Escreveu, ainda interna, para Pasternak: “Se pudesse estar no comando da minha vida, eu viveria e trabalharia longe de Moscou, mesmo no norte, nunca aqui. Viveria e trabalharia verdadeiramente, não como sou obrigada a trabalhar agora. Eu escrevi livros sobre coisas que a maioria das pessoas não tem a oportunidade de ver e dou a minha palavra que escreverei lindamente!”

Ariadna foi a primeira pessoa a receber o original de “Doutor Jivago” e a criticá-lo. Anos após, o livro revisado pelo autor, Boris Pasternak, receberia o Prêmio Nobel de Literatura!

Reabilitada, ela trabalhou como arrumadeira e, depois, na Casa da Cultura. Escreveu a Pasternak: “De todas as minhas qualidades as mais evidentes são uma resistência de camelo e uma paciência mais que humana”.

Marina Tsvetaeva deixou uma enorme obra poética que foi salva da destruição e do esquecimento graças a Ariadna.
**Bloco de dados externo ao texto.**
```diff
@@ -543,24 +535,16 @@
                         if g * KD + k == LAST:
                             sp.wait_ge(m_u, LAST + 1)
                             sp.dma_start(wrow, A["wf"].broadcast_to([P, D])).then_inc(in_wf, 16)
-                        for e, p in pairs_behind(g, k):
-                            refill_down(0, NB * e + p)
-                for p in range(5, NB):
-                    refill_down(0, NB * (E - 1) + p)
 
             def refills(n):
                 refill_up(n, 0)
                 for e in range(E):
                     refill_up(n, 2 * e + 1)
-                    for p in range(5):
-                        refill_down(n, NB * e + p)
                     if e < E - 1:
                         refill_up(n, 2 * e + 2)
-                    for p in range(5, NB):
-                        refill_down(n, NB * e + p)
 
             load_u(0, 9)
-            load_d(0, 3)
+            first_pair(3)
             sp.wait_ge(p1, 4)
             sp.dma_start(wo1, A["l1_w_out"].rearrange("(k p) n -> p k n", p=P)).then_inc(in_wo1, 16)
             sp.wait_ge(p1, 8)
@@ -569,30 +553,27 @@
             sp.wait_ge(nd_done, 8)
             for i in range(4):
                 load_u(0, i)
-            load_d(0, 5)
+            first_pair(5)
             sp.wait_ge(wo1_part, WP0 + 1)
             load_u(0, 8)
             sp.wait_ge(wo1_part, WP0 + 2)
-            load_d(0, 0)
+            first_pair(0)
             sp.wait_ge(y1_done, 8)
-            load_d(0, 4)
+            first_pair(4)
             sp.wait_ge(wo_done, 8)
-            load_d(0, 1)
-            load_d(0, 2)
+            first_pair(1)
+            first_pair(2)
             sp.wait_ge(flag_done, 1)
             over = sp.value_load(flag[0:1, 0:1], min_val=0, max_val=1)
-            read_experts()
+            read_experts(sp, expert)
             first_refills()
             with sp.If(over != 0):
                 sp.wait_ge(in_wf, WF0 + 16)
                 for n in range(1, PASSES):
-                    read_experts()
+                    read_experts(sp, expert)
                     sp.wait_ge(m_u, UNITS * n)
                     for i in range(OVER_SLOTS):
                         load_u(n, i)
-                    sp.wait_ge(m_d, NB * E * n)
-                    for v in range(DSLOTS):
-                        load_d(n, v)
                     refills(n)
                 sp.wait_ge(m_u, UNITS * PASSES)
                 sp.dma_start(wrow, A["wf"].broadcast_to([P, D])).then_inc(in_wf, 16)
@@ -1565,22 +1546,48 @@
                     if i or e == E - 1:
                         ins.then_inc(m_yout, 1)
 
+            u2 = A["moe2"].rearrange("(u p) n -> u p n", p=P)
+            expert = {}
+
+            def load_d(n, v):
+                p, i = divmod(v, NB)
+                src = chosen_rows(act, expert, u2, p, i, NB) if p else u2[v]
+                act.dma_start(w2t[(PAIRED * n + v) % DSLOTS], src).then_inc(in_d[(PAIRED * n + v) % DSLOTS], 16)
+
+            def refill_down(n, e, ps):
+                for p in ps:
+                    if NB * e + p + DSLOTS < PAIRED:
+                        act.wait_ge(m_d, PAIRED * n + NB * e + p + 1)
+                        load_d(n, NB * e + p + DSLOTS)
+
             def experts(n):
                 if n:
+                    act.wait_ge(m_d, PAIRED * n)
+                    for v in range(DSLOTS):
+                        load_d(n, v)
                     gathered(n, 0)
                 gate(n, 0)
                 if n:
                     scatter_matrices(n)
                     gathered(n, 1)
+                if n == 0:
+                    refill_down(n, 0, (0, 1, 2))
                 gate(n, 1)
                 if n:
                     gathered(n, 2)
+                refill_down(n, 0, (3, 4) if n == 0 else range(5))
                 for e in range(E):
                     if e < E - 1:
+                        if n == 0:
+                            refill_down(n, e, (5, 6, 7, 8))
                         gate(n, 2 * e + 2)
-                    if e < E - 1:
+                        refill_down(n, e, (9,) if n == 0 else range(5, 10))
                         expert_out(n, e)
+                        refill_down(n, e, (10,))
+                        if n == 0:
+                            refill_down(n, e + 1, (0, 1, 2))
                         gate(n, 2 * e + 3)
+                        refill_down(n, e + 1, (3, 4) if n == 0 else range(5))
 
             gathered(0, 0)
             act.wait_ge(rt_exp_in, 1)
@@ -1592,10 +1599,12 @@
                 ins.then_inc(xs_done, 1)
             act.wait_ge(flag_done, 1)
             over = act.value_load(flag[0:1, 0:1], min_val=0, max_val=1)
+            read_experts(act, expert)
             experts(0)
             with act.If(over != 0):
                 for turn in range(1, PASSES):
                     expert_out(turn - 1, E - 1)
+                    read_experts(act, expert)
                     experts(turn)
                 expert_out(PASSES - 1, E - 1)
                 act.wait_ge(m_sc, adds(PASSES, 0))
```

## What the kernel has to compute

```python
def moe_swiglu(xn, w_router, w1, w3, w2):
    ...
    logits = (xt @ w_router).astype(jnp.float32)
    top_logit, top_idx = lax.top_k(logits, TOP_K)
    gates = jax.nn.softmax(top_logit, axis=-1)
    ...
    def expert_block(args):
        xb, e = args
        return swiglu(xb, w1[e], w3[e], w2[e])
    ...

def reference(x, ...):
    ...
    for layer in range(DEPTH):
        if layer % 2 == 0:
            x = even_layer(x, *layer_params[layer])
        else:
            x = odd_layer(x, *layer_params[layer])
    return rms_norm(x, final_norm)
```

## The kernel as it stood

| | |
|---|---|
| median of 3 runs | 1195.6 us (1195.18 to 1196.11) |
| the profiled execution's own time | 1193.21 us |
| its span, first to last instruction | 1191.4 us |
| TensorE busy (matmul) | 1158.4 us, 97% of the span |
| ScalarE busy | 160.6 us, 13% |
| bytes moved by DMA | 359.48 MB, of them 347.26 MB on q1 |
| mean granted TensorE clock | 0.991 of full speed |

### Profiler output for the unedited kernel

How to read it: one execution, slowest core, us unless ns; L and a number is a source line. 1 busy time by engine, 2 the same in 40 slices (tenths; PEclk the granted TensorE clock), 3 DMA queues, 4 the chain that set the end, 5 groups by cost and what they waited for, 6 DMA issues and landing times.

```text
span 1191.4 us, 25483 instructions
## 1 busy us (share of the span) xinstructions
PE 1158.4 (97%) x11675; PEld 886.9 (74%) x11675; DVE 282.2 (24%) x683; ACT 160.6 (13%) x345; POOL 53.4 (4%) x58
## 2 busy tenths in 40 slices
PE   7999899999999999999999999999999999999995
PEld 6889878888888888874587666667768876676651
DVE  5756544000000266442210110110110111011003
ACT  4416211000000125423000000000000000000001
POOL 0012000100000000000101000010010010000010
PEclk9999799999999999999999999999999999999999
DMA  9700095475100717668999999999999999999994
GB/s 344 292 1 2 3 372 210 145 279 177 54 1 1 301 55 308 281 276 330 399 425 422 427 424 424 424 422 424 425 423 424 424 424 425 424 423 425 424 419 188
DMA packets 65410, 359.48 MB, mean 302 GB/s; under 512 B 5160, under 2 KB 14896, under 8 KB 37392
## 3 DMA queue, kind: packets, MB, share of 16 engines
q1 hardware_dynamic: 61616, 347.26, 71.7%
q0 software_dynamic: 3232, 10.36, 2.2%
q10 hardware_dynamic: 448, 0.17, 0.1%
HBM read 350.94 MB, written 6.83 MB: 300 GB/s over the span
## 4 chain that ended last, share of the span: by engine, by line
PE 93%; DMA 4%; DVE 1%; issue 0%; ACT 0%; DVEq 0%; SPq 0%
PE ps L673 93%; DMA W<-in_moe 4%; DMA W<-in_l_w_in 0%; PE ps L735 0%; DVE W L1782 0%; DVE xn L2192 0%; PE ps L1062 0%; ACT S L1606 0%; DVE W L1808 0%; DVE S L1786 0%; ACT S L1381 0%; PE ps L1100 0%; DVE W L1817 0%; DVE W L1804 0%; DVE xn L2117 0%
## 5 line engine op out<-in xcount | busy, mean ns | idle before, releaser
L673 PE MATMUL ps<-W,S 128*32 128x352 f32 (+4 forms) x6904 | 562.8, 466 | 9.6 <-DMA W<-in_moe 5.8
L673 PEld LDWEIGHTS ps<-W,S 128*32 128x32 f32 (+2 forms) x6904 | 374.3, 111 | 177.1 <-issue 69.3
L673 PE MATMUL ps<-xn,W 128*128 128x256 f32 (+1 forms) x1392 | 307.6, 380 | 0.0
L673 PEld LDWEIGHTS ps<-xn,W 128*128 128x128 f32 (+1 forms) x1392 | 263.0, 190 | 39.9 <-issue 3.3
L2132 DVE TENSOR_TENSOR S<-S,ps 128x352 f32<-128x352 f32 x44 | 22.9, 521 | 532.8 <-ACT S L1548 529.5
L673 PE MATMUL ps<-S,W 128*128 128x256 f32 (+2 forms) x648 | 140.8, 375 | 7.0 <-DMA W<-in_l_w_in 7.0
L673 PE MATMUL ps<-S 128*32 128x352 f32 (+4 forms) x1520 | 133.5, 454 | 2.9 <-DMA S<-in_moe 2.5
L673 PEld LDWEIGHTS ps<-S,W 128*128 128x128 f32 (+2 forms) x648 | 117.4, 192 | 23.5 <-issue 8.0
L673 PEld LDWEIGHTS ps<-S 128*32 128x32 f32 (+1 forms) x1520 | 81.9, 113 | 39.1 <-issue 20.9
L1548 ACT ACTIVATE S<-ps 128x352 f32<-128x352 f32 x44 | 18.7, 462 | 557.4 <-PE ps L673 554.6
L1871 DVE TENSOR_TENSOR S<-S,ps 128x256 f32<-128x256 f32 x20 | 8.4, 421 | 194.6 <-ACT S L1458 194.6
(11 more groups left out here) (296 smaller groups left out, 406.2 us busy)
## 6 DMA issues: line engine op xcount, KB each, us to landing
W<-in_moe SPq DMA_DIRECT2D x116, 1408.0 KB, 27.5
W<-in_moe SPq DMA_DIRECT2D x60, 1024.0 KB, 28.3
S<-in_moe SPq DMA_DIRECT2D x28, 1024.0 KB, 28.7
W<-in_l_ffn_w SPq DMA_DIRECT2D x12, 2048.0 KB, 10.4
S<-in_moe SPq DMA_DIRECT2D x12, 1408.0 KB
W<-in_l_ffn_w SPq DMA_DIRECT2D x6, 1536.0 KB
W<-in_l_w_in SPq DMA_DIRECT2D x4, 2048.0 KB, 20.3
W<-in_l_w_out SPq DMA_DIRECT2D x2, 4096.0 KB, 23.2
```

Ela ocupou todos seus momentos livres com os escritos deixados pela mãe e que estavam escondidos em um baú, em casa de uma velha tia.

Ariadna voltou a ser tradutora e ingressou na União dos Escritores Proletários, em 1965, quando conseguiu autorização para morar em Moscou.

É impressionante que com sua vida vivida Ariadna jamais tenha perdido a confiança no Partido Comunista da U.R.S.S. e em seus dirigentes. Confessa a Pasternak, em carta, sua admiração por Stalin quando ainda vivia em Turukhansk, em 1952! Rumores do tempo, diria Ossip Mandelstam. Faleceu de morte natural em 1975.